Only rereading it have I noticed the Heraclitean flavor of the incipit of the passage by Kondepudi and Prigogine. But after all, Heraclitus gave us the first formulation of the arrow of time in his own way, while the Eleatics considered time illusory. And not only. If we are indebted to a rooster to Asclepius and entropy to Carnot (https://ilchimicoscettico.blogspot.com/2022/11/entropia-in-uk-e-imparare-ad-essere.html), to Heraclitus we also owe the λόγος. Yet what did he write in his time?

Most people do not understand the very things they encounter, nor do they know them, even though they have received instruction about them, although it seems to them that they do.
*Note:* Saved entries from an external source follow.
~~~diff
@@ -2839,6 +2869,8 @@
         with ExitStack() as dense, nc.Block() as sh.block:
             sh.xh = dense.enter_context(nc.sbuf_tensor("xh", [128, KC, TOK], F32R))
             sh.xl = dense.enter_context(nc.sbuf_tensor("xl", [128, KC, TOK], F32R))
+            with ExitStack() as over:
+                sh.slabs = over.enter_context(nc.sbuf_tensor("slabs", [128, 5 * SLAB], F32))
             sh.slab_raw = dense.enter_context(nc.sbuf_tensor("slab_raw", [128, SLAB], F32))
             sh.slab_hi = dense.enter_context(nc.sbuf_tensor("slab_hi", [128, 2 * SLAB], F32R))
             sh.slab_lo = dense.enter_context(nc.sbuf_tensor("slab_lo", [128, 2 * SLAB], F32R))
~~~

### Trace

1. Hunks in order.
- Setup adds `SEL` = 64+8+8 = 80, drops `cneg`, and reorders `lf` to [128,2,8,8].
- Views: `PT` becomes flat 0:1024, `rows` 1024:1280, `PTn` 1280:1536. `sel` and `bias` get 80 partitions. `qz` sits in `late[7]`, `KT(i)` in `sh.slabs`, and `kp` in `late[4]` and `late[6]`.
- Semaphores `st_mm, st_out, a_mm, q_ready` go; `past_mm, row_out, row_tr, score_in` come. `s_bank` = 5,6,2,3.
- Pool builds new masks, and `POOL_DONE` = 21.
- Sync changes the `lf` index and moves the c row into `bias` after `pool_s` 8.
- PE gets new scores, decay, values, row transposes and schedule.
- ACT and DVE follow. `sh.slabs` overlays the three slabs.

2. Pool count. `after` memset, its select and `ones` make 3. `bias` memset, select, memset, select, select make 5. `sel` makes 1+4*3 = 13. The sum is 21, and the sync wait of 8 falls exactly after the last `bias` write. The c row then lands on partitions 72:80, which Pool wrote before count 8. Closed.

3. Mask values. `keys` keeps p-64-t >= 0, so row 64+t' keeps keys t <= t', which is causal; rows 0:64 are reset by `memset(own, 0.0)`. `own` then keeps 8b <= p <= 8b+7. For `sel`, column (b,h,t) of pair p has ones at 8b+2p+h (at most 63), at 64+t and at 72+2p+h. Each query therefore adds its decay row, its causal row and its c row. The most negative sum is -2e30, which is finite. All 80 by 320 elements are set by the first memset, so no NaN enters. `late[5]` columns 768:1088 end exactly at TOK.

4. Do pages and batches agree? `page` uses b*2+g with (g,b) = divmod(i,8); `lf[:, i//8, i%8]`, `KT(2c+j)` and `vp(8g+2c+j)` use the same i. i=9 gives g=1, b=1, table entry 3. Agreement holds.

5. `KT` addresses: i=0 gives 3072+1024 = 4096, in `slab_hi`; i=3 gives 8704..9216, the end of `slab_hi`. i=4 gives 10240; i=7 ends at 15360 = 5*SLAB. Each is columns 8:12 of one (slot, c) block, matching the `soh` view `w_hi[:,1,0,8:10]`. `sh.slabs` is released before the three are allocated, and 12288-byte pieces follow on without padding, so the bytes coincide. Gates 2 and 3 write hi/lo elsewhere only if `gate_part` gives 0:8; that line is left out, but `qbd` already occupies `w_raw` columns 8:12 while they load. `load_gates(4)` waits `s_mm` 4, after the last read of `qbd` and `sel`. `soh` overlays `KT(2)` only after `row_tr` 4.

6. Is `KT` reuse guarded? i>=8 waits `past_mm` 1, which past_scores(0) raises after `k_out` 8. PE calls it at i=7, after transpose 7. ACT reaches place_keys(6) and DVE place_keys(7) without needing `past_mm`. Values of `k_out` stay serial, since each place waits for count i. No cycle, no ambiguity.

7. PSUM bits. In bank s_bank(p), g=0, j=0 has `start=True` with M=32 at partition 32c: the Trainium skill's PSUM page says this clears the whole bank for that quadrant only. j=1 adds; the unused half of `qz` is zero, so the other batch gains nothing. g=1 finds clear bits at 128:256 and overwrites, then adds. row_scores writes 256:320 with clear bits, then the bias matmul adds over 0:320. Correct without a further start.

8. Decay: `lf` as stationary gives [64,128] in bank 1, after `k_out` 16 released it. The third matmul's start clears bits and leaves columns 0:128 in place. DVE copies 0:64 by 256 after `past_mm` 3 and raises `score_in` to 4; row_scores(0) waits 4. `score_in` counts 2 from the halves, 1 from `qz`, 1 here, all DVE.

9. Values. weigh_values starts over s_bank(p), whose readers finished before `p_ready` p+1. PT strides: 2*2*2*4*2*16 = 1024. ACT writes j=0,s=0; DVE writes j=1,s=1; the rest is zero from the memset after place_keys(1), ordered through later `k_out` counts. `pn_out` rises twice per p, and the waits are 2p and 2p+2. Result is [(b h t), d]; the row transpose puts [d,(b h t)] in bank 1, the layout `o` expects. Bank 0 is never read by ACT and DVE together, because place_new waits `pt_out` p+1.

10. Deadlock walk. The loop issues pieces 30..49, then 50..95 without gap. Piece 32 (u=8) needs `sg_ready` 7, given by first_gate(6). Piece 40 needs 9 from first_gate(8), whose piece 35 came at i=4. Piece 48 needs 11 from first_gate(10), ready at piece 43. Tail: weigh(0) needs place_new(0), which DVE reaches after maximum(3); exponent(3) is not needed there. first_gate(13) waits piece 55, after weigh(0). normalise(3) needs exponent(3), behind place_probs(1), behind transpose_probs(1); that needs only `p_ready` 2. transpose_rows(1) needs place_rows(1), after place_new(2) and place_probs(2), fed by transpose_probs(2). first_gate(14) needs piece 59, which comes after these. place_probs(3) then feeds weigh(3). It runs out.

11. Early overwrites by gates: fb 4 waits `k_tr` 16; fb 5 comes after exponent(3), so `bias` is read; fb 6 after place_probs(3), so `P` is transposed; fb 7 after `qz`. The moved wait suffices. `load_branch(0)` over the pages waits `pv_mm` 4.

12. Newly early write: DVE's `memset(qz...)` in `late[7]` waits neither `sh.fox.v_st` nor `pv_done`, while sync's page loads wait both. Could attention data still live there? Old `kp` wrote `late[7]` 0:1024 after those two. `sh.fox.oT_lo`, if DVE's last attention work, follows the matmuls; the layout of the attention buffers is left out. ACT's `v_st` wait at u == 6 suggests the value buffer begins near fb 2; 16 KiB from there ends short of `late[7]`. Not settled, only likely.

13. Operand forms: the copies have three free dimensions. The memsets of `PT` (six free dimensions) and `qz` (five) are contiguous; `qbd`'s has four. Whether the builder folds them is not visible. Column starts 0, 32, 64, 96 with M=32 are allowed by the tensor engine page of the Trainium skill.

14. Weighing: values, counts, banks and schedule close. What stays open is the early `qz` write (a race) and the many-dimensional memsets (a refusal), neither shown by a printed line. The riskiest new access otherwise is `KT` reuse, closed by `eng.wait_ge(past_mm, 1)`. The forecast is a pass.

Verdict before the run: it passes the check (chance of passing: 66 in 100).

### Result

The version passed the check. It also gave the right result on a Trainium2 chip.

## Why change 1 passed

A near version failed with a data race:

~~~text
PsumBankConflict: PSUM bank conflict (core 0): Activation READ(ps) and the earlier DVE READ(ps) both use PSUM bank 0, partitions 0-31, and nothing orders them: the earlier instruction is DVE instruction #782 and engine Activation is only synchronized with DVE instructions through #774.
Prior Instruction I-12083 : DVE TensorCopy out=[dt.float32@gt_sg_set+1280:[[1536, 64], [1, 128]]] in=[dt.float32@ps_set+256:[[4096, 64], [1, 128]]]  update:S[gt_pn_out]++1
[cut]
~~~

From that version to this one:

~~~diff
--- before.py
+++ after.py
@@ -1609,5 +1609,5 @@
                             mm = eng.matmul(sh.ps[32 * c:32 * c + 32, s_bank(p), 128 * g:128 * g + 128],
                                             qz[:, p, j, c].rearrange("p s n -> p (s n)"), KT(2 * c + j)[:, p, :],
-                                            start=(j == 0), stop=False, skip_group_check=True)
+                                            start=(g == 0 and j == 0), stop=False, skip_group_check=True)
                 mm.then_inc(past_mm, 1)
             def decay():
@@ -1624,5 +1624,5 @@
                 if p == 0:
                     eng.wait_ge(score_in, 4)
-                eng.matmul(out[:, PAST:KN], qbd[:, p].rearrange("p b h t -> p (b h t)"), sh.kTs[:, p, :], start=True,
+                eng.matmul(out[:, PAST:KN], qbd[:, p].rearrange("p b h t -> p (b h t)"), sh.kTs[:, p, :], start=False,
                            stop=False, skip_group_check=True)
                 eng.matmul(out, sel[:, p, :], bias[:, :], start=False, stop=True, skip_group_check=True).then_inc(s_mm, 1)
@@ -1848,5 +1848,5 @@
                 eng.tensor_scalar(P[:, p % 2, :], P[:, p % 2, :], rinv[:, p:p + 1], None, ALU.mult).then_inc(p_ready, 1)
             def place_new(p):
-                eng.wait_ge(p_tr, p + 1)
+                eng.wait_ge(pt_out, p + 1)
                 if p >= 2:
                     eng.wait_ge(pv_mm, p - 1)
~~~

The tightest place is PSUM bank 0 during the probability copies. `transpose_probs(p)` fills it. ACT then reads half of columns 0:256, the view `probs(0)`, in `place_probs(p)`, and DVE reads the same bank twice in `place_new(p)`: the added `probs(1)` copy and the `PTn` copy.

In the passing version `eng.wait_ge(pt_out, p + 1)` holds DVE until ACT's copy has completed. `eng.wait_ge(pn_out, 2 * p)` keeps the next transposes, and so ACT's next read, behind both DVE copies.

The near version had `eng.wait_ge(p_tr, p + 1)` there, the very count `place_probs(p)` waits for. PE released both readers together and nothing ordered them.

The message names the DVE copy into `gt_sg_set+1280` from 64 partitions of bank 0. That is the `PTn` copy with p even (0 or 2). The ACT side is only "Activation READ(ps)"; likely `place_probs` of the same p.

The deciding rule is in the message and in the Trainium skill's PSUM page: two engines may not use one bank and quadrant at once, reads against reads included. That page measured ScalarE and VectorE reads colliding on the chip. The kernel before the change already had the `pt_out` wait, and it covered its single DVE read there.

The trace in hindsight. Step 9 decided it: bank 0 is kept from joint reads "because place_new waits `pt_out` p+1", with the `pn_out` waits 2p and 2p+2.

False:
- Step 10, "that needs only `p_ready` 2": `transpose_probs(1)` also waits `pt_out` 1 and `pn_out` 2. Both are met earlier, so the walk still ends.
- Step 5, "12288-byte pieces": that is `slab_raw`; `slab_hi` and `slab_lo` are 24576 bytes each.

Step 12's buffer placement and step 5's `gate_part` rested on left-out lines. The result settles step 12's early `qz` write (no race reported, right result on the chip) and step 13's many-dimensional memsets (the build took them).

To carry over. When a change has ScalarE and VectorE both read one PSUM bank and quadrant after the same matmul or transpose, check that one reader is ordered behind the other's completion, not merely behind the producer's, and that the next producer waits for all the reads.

It is good to report one of the notes by F. Fronterotta, editor of this edition of the Fragments:

The verb φρονέυω means in general "to reflect," "to reason" or even "to think," but in this case it seems to allude rather to a process of understanding or awareness, which most people cannot put into action, directed at objects and phenomena of ordinary and daily experience, presumably precisely those that they would have the capacity to understand if, as indicated by fragment 1 [1 DK; 1 Marc.], they paid attention to listening and to the teaching of "reasoning," which precisely reveals "everything according to its nature and saying how it is"

No, it is not possible to immerse oneself twice in the same river, yet for 2,500 years people continue to forget this simple evidence. This Heraclitean fragment, like others, comes from the Stromata of Clement of Alexandria and this provenance is nothing but the umpteenth sign of the intellectual strength of the Alexandrian fathers, who had to clash with dualist sects more or less Christianizing. These sects preached the ontological inferiority of a good part of human beings compared to the πνευµατικοi, the spiritual ones (https://ilchimicoscettico.blogspot.com/2021/01/divagazioni-antiche-tardo-antiche-etc.html). Which, when you think about it, mutatis mutandis, is one of the most widespread ideologies in this century: the instances aimed at depriving non-conformists of constitutional rights we have seen well and the infinite invective against functional or returning illiterates by those who "read" or "have an education". But in the Heraclitean fragment there is no talk of reading or studying: φρονέυω, precisely, which is quite another thing.